The problem, he acknowledges, is that you have to be a bit of fortuneteller. “You don't know what's going to happen tomorrow,” he said. “You have to think of the family history. What did the ancestors die from? How long did they live? If everybody in the family died of a heart attack in their 60s, maybe you want to have a little higher coverage.”

Educate yourself

State Health Insurance Assistance Programs are free and available to everyone.

“It was very helpful,” Hansman said of a Medicare presentation he attended at the Anne Arundel Medical Center.

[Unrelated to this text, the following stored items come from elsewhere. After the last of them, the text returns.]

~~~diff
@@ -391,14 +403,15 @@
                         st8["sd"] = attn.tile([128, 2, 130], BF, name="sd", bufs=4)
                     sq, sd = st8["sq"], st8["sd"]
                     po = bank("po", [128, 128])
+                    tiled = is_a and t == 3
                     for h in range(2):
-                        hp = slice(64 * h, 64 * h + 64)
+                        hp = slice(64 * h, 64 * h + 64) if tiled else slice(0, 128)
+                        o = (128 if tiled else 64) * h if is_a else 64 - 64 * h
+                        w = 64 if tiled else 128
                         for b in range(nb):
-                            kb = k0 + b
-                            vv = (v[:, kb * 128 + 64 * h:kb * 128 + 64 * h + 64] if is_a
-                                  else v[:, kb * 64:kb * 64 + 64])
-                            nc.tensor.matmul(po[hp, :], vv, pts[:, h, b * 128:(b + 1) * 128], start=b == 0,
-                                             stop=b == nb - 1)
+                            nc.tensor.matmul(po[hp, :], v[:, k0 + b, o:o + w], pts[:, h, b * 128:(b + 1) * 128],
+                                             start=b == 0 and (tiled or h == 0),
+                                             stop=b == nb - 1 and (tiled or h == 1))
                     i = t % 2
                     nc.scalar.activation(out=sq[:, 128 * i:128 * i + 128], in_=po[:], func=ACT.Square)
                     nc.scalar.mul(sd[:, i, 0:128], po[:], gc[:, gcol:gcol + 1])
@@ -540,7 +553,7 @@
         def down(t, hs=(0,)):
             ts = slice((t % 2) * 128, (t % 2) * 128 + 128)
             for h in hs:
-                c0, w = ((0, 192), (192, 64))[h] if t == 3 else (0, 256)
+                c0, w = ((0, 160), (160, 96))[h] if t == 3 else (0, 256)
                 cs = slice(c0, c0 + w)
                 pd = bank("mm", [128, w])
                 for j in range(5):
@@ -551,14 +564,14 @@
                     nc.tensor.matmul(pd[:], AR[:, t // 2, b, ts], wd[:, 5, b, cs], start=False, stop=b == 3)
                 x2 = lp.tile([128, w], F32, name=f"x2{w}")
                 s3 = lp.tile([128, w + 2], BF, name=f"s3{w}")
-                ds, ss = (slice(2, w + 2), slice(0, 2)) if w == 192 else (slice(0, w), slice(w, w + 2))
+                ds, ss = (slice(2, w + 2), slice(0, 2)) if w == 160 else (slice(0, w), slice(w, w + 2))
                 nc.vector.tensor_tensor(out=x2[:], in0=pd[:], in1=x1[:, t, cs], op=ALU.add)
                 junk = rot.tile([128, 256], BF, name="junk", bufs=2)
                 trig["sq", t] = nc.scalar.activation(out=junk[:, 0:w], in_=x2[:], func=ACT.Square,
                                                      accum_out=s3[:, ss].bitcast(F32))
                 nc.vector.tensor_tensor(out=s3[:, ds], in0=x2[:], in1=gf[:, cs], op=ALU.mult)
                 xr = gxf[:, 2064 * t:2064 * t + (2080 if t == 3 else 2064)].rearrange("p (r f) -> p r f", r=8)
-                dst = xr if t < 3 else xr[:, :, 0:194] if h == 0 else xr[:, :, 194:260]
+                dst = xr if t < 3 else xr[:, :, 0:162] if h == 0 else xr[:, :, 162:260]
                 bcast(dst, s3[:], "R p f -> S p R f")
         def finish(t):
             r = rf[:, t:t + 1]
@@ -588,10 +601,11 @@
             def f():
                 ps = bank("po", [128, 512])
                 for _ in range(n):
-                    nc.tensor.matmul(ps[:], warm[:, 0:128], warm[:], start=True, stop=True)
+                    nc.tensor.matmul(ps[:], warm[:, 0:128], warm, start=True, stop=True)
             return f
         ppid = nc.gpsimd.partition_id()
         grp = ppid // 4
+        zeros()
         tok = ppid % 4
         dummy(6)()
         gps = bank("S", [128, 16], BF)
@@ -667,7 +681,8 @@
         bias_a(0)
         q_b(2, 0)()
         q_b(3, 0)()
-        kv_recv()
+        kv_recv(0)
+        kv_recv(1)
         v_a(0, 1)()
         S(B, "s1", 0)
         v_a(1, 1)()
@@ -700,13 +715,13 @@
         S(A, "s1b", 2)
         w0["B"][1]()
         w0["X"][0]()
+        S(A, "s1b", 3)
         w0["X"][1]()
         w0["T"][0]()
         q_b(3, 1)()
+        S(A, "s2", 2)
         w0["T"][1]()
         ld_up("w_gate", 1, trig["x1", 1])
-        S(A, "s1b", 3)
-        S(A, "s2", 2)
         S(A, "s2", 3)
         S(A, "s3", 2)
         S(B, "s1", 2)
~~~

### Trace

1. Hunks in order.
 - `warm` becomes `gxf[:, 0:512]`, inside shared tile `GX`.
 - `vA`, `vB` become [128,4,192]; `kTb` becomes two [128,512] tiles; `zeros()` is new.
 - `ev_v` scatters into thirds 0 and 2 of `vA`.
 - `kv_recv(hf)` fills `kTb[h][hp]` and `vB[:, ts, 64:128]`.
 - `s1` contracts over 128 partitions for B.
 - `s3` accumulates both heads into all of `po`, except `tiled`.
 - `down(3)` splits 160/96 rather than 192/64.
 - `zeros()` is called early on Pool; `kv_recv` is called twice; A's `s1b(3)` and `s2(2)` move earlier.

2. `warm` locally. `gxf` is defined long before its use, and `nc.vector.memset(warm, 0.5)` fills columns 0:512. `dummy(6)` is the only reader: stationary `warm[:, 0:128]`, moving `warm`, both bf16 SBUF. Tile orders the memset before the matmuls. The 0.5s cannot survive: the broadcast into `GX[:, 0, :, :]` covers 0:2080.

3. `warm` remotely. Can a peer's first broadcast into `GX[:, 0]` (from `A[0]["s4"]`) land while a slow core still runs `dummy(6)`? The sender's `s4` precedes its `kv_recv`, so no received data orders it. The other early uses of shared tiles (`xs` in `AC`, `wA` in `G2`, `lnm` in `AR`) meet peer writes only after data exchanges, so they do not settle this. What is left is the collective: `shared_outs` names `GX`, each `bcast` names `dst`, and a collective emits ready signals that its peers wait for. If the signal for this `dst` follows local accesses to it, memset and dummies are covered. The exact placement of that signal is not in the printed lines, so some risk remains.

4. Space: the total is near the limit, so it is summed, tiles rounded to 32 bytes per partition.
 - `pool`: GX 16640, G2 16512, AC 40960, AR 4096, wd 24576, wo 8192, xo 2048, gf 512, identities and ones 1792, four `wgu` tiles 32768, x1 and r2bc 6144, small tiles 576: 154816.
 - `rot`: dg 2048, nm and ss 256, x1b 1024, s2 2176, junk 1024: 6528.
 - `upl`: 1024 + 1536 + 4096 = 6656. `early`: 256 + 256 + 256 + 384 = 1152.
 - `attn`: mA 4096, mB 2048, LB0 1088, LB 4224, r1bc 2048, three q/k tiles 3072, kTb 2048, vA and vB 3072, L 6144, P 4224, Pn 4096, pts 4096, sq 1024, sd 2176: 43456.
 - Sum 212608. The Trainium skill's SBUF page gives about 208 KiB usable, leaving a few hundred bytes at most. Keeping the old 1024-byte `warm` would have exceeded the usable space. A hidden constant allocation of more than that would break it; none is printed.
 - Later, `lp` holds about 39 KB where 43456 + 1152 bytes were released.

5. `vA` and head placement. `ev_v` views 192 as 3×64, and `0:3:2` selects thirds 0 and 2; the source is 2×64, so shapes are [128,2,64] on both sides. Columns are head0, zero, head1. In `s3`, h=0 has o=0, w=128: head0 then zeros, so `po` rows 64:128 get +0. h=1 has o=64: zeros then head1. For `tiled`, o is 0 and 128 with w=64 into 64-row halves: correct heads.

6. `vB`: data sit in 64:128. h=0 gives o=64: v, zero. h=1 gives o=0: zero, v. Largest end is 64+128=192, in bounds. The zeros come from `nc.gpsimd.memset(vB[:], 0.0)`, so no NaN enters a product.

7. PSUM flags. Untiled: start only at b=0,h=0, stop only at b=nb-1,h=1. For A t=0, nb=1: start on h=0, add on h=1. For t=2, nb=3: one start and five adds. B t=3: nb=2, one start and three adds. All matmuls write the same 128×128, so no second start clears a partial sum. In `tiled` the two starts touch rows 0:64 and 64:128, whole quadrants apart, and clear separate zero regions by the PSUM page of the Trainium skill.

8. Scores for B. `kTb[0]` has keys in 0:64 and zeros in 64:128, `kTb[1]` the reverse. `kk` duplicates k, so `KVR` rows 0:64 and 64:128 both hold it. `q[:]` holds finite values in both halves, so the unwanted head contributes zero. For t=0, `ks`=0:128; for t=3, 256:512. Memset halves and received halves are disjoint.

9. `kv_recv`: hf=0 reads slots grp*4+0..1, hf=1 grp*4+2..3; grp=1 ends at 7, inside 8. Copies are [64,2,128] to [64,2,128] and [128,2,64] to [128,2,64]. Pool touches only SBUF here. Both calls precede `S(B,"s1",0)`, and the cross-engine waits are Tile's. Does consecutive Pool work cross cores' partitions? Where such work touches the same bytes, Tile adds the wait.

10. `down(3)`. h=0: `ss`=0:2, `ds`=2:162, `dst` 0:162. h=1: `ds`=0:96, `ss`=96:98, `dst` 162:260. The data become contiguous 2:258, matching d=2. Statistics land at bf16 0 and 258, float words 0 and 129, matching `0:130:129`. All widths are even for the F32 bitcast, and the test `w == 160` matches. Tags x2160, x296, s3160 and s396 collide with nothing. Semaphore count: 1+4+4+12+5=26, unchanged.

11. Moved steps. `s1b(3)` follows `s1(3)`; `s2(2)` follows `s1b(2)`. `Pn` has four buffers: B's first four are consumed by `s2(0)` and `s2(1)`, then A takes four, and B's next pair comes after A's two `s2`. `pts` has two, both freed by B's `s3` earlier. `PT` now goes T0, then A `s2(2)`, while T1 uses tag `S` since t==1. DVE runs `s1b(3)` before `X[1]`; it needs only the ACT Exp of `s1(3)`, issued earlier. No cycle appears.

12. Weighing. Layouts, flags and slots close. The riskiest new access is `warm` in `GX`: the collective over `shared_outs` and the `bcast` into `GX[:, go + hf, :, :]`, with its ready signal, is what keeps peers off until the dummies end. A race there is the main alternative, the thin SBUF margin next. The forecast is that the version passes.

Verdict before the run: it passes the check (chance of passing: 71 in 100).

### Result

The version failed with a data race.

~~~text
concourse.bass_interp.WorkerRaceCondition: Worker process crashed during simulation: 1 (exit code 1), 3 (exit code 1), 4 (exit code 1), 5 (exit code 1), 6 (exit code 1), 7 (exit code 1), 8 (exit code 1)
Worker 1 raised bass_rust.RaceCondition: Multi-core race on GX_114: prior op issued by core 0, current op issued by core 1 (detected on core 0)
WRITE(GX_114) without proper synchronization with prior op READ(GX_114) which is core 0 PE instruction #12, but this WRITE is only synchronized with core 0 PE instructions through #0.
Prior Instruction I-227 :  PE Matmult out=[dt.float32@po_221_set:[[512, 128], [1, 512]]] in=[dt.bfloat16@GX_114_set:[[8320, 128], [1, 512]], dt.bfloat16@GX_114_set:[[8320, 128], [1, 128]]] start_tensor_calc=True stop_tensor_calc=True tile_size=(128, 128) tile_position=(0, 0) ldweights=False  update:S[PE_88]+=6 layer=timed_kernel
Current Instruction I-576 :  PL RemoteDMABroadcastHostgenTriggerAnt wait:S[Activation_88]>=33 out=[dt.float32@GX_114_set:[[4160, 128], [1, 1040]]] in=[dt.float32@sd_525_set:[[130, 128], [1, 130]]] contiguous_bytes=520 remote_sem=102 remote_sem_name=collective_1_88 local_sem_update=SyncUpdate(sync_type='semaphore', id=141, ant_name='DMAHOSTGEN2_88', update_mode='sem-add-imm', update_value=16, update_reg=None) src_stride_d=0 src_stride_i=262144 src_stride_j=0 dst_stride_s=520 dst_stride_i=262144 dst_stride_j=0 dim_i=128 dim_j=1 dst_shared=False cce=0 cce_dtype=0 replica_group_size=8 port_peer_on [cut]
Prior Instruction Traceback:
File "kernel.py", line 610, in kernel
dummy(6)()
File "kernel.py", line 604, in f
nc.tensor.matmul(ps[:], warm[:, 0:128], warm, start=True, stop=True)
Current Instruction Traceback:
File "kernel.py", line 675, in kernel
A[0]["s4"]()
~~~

“You can make an appointment and go in and talk to them,” he said. “It doesn't cost you a thing. I went a year and half ago. There were 25 people or so in the group. It gave me a good handle on Medicare.”

Going cheap early may cost you in the end

If you start with an inexpensive supplemental plan and later think you need something more comprehensive, it will likely cost you a lot more, Hansman said.

“Not only are you a lot older,” he said, “but the insurer can look up your health history. A big mistake would be to delay the supplement if you think you are eventually going to get one anyway. Apply for it initially, because they may not even sell it to you later.”

He added: “If you take multiple or expensive medications, look at how those drugs are covered under any plan that you are considering. The differences in cost can be large.

Like your local pharmacist?

“Be aware. Not all plans will cover drugs filled there [at a local pharmacy],” he said. “They may require mail-order or certain pharmacy chains to be used. Many pharmaceutical companies hand out coupons to doctors to give to their patients to help defray the cost of new drugs. Those coupons are almost never usable under Medicare drug plans.”